Dari hasil observasi pasangan suami istri tersebut, maka terciptalah sebuah tari yang diberi nama Giyul Bahari. Tari Giyul Bahari, seperti dijelaskan Priambodo, merupakan sebuah tari kreasi yang menceritakan kehidupan seorang nelayan. Giyul sendiri, merupakan penghalusan kata dari geol atau gerakan bergoyang.
Jumlah
penari, disesuaikan dengan kondisi, bisa dengan dua orang, empat orang atau
lebih, asal formasi nya tetap laki-laki dan perempuan. Tari ini diawali dengan
tabuhan musik gamelan yang bernuansa kerakyatan, dengan narasi berupa
perjalanan seorang nelayan dari rumah yang hendak mencari ikan di laut, sebelum
berangkat dia tidak lupa mempersiapkan seluruh peralatan dan mengangkat sembah
untuk berdoa pada Allah Yang Maha Kuasa.
Kemudian,
sang penari laki-laki melakukan gerakan dayungan yang menggambarkan nelayan
telah berangkat dengan mendayung sebuah perahu. Sebagaimana seorang nelayan,
adakalanya mendapatkan ikan banyak, tetapi, pada saat tertentu bisa sama sekali
tidak mendapatkan ikan. Setelah mengumpulkan hasil tangkapan, datanglah seorang
Dewi Baruna yang diperankan oleh penari putri yang membawa kepis (tempat ikan).

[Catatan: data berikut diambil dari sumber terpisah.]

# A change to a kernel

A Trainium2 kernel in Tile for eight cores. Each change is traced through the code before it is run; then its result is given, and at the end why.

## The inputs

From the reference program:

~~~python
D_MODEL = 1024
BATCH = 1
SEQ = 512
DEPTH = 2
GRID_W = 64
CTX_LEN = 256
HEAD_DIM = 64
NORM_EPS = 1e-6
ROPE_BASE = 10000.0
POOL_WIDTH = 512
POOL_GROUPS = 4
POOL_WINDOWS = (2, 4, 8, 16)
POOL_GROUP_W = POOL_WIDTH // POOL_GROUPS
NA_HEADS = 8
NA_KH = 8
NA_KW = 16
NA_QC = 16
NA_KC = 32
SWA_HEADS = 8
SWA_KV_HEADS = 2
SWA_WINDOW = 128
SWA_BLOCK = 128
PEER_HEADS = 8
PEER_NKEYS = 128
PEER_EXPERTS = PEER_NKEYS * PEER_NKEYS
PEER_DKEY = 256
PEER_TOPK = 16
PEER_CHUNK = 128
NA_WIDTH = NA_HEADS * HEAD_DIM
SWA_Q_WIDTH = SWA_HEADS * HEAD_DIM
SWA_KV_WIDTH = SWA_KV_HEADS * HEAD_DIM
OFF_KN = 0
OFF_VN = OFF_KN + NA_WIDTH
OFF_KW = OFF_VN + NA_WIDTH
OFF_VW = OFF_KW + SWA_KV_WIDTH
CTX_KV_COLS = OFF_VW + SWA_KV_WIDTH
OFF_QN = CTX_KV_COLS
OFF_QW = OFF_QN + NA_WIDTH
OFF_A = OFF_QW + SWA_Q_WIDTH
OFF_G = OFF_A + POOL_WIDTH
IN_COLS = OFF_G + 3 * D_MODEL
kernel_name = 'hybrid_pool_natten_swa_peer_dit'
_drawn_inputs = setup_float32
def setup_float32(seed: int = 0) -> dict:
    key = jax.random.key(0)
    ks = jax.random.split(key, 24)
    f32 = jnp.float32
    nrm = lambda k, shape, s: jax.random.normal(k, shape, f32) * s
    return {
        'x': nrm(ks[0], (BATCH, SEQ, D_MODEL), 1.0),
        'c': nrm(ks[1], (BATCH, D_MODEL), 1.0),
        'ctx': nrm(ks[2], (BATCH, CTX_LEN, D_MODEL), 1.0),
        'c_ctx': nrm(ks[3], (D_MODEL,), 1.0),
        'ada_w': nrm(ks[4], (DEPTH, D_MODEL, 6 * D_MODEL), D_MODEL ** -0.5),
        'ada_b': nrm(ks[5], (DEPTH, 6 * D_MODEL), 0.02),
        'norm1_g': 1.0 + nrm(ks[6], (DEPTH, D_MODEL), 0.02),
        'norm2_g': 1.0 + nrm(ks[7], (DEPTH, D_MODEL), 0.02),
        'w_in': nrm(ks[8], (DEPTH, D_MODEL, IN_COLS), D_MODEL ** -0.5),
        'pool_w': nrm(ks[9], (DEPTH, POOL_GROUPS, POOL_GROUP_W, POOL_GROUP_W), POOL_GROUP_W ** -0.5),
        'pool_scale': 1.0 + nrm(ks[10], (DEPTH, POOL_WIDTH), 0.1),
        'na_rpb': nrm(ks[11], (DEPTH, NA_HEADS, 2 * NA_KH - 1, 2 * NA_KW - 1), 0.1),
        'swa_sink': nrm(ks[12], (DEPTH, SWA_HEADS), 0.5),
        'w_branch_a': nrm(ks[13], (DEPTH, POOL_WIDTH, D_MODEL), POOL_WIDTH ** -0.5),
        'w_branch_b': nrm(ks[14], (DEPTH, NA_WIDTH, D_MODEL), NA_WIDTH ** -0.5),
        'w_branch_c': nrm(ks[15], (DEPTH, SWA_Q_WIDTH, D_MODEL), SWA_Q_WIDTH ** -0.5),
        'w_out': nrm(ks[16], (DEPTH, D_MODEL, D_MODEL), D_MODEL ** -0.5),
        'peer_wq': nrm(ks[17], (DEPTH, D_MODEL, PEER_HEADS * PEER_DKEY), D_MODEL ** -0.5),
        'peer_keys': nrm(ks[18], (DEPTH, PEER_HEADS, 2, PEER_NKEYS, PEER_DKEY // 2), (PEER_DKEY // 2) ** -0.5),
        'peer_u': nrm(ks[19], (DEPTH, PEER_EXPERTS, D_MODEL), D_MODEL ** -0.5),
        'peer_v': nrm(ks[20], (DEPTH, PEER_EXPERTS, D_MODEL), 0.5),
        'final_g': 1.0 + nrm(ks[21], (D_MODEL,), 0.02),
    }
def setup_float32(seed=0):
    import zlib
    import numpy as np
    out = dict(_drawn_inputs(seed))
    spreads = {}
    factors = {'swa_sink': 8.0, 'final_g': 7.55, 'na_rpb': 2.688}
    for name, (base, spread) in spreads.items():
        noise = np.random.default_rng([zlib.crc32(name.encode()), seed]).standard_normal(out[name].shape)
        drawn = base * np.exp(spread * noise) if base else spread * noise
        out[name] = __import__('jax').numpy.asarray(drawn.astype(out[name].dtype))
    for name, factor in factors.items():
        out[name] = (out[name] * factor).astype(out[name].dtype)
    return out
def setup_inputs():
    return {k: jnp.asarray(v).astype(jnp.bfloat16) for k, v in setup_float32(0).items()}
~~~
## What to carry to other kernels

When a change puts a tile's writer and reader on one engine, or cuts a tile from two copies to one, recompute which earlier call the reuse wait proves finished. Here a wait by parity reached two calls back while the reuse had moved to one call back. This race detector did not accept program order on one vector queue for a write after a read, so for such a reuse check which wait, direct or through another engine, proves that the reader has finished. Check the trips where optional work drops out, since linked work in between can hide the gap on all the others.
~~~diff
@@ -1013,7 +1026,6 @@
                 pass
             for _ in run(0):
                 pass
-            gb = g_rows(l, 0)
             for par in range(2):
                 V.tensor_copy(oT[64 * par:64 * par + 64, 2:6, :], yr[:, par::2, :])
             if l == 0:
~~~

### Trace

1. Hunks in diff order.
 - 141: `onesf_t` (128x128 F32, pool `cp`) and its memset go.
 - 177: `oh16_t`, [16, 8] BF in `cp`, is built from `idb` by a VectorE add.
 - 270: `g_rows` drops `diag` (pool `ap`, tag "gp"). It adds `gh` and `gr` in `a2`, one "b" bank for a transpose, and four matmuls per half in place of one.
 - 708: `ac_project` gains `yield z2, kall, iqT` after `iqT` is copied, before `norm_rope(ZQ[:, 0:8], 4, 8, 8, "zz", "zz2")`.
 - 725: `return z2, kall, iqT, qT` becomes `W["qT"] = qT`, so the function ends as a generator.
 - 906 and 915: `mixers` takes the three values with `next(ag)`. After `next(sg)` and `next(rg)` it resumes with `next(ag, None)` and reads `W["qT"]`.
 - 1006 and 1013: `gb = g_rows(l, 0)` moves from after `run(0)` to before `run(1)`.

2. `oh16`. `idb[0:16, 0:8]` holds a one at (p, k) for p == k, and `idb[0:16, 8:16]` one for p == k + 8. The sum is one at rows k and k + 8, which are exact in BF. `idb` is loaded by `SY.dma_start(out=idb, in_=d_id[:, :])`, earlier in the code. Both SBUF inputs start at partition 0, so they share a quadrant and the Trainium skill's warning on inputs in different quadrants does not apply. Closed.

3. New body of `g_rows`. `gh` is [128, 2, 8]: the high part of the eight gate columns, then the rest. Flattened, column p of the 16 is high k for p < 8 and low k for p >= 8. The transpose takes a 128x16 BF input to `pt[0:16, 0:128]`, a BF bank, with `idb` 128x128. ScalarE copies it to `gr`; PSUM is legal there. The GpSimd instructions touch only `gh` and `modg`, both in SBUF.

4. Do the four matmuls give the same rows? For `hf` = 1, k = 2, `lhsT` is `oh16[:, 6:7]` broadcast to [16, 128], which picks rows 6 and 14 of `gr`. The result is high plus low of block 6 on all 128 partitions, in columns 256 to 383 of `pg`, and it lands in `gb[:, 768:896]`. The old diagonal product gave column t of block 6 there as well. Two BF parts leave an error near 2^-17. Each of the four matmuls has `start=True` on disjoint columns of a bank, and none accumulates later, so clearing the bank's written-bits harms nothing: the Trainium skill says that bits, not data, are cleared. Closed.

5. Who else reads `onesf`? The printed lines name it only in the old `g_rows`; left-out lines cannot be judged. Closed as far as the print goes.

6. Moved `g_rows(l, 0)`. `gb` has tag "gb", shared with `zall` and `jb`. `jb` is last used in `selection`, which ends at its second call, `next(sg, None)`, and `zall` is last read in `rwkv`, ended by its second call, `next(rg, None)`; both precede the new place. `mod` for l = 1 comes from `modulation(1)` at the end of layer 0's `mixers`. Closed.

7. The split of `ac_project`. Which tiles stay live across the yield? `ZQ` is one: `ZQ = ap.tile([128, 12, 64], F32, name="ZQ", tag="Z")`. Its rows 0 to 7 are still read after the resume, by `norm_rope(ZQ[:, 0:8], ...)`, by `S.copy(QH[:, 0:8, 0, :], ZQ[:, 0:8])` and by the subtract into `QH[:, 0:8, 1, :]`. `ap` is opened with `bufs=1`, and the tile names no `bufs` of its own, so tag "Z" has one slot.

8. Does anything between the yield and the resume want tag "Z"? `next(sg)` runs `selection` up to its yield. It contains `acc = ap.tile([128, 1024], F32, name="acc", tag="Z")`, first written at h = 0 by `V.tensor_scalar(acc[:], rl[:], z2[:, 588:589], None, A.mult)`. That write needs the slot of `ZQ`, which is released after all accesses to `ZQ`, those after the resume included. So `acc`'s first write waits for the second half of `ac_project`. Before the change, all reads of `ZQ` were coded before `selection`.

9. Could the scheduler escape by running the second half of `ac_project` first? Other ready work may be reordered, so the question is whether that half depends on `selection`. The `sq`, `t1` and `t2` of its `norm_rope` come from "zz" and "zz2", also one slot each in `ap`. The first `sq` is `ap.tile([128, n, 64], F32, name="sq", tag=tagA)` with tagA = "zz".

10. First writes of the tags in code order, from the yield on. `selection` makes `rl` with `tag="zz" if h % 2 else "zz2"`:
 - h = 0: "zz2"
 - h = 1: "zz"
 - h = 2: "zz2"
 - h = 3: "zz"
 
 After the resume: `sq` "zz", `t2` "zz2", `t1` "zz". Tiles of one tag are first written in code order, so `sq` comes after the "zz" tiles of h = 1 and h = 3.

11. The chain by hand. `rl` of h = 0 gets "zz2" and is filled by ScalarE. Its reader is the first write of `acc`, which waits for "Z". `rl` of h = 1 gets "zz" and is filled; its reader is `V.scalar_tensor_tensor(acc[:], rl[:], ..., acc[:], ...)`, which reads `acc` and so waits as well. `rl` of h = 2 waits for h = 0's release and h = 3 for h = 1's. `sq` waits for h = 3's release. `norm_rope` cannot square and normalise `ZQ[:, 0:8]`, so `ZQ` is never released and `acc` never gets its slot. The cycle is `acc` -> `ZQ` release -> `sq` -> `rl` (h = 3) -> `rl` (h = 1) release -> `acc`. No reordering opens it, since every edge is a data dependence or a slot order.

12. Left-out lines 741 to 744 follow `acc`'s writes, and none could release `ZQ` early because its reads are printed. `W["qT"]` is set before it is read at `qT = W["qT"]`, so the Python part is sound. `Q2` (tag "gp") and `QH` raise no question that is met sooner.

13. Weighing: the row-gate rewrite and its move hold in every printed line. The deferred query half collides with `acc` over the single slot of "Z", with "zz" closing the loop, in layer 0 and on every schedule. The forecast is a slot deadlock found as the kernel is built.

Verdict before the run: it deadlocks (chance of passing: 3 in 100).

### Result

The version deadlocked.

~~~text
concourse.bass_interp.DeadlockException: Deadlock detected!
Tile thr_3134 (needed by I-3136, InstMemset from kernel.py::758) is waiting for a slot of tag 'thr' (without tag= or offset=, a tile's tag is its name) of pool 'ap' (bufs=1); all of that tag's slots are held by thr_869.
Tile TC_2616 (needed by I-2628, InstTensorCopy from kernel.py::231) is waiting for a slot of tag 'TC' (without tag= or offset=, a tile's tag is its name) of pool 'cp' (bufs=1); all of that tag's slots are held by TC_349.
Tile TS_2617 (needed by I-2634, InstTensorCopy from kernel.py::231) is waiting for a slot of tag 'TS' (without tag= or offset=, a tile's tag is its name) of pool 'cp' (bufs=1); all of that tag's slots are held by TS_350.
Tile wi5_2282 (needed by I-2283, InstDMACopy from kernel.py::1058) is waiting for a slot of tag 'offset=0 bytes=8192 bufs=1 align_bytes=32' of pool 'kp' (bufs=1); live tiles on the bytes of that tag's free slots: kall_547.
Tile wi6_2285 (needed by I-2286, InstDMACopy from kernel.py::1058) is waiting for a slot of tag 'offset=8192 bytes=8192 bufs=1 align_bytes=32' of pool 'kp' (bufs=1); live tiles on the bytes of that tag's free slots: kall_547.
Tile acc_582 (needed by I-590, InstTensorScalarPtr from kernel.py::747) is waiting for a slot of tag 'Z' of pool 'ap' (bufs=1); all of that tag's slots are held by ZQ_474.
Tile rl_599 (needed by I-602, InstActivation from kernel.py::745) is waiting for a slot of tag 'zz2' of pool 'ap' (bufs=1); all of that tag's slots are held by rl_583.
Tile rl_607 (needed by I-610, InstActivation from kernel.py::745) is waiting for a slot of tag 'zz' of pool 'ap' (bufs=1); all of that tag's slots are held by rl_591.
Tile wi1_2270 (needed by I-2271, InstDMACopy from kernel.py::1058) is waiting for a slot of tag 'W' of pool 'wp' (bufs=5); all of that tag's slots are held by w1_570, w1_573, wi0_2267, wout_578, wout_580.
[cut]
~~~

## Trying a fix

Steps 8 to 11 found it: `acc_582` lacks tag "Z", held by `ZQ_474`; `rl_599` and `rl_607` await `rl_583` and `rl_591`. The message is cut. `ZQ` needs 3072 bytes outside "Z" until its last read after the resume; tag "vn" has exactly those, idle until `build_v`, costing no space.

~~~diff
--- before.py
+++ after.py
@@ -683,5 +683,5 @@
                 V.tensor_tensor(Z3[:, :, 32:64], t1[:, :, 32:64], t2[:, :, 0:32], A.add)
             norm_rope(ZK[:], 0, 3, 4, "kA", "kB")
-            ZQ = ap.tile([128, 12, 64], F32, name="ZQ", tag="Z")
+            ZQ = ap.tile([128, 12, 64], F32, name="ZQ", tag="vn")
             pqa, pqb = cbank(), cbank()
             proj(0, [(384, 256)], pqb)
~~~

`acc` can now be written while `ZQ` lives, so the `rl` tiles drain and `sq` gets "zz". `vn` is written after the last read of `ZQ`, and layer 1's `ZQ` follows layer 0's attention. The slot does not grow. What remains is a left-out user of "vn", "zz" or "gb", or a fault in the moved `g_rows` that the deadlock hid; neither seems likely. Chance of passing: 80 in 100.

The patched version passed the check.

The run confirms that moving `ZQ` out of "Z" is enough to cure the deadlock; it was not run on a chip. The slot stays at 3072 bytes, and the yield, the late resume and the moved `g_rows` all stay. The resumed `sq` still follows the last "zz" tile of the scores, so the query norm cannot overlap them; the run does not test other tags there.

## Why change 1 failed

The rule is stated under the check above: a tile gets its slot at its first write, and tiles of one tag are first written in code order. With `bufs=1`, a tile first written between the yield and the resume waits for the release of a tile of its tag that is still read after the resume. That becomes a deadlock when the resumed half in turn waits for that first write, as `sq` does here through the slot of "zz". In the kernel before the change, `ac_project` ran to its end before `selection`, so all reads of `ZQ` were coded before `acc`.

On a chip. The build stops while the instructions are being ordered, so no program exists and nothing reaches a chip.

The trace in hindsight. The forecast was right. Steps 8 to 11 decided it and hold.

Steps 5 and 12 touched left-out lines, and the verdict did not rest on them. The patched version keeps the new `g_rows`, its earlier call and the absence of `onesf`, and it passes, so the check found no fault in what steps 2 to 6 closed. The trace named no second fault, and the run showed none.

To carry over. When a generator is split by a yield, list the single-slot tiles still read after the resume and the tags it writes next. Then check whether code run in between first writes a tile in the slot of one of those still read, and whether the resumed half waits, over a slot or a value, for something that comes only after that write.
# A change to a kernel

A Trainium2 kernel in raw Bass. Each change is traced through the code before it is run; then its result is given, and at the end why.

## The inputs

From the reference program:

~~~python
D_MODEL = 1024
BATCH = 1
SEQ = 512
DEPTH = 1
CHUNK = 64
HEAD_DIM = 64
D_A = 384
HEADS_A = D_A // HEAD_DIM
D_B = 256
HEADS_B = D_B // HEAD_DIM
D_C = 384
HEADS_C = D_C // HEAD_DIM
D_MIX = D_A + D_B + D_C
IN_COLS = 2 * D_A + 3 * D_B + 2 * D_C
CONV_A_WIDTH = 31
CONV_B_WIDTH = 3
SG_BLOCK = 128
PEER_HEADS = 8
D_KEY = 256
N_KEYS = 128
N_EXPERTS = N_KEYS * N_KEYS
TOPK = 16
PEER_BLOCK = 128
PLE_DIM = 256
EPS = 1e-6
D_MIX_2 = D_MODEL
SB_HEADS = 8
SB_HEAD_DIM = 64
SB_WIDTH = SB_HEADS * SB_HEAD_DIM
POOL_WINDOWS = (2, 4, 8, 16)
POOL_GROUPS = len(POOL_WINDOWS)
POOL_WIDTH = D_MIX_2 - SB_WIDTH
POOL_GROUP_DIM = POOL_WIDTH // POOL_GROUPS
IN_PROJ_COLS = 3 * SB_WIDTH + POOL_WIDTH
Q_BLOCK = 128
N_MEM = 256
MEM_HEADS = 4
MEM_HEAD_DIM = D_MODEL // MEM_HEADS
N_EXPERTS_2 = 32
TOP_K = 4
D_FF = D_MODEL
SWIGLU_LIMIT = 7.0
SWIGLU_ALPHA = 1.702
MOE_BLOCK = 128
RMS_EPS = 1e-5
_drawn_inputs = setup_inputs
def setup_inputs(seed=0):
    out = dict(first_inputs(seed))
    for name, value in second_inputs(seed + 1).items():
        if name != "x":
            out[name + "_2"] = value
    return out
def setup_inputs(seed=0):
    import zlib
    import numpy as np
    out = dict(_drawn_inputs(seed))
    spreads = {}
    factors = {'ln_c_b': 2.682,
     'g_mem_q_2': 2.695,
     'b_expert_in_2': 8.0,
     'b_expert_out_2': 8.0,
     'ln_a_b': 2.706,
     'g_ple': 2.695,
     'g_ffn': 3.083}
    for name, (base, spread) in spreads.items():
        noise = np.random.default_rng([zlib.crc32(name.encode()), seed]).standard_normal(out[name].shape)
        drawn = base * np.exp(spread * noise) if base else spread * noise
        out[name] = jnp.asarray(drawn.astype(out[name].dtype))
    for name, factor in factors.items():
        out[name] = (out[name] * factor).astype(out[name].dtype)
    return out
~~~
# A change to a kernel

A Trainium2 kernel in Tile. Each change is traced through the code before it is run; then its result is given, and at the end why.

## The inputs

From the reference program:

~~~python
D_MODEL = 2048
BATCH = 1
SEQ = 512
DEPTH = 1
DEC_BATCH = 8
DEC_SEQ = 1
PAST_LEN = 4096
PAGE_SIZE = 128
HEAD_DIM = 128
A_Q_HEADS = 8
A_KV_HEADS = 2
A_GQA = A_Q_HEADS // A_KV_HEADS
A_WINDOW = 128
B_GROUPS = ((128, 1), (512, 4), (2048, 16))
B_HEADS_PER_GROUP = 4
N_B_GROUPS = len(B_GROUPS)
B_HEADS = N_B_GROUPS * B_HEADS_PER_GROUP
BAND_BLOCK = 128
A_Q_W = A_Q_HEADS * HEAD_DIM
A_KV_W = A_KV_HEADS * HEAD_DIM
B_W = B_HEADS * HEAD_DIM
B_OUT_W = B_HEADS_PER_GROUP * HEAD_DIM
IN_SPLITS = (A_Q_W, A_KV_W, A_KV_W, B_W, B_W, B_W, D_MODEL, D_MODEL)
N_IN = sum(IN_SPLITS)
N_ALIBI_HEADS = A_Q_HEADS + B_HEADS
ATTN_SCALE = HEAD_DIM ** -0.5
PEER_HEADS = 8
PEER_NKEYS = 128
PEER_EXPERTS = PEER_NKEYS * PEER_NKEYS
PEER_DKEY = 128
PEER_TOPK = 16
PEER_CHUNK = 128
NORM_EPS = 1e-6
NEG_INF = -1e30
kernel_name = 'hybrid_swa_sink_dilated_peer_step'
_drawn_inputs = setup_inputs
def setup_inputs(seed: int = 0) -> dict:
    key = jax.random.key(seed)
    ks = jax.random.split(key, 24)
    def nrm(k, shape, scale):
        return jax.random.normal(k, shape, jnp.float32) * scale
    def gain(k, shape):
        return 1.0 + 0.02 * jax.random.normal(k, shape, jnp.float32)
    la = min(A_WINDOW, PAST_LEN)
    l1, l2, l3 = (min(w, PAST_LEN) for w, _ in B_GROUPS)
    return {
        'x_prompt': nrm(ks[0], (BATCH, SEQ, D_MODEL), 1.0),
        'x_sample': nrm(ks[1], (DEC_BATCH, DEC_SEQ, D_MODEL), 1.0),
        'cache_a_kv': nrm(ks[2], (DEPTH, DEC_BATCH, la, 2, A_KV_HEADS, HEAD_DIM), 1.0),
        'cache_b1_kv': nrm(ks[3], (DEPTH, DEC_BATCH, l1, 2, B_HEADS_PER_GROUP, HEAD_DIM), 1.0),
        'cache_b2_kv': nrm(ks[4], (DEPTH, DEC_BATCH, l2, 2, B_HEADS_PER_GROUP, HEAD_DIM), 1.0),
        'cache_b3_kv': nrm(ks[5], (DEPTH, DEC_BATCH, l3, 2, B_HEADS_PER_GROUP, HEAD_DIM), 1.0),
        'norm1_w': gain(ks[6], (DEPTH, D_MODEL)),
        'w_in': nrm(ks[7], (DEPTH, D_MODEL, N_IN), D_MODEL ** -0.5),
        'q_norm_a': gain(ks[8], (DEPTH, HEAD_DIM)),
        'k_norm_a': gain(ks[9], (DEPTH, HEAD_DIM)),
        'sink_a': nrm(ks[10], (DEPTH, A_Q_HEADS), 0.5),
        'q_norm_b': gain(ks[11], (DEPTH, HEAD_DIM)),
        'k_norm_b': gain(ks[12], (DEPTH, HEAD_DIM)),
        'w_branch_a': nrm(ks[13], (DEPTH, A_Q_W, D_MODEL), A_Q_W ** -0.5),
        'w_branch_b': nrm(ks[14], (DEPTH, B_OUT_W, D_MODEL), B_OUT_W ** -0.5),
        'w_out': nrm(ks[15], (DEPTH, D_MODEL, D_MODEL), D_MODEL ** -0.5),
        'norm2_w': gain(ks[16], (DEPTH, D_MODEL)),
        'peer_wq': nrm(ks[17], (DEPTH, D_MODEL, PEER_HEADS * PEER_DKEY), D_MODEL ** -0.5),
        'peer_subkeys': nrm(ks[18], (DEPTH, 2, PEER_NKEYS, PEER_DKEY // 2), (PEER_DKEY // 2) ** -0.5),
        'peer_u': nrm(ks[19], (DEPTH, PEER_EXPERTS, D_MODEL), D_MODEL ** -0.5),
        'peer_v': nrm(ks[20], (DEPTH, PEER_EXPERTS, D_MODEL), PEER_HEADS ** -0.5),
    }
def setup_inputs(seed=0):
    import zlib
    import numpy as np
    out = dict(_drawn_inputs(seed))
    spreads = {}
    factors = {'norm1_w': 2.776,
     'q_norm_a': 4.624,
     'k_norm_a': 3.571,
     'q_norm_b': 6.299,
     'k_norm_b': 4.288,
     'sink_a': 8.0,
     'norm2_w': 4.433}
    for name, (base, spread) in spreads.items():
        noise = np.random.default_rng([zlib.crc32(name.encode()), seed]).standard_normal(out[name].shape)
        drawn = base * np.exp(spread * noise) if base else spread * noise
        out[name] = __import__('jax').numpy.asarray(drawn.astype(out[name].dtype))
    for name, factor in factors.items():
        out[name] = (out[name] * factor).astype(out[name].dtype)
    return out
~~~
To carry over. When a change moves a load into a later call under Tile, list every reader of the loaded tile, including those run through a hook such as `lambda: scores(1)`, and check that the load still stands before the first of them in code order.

Selang beberapa saat, Dewi Baruna memakai selendang dan menjelma menjadi rakyat biasa. Setelah diterima Dewi Baruna, ikan pun di olah dan di bawa untuk dijual ke pasar. Di akhir tari, baik sang nelayan maupun Dewi Baruna bersama-sama memanjatkan doa kepada Allah atas karunia yang didapatkan.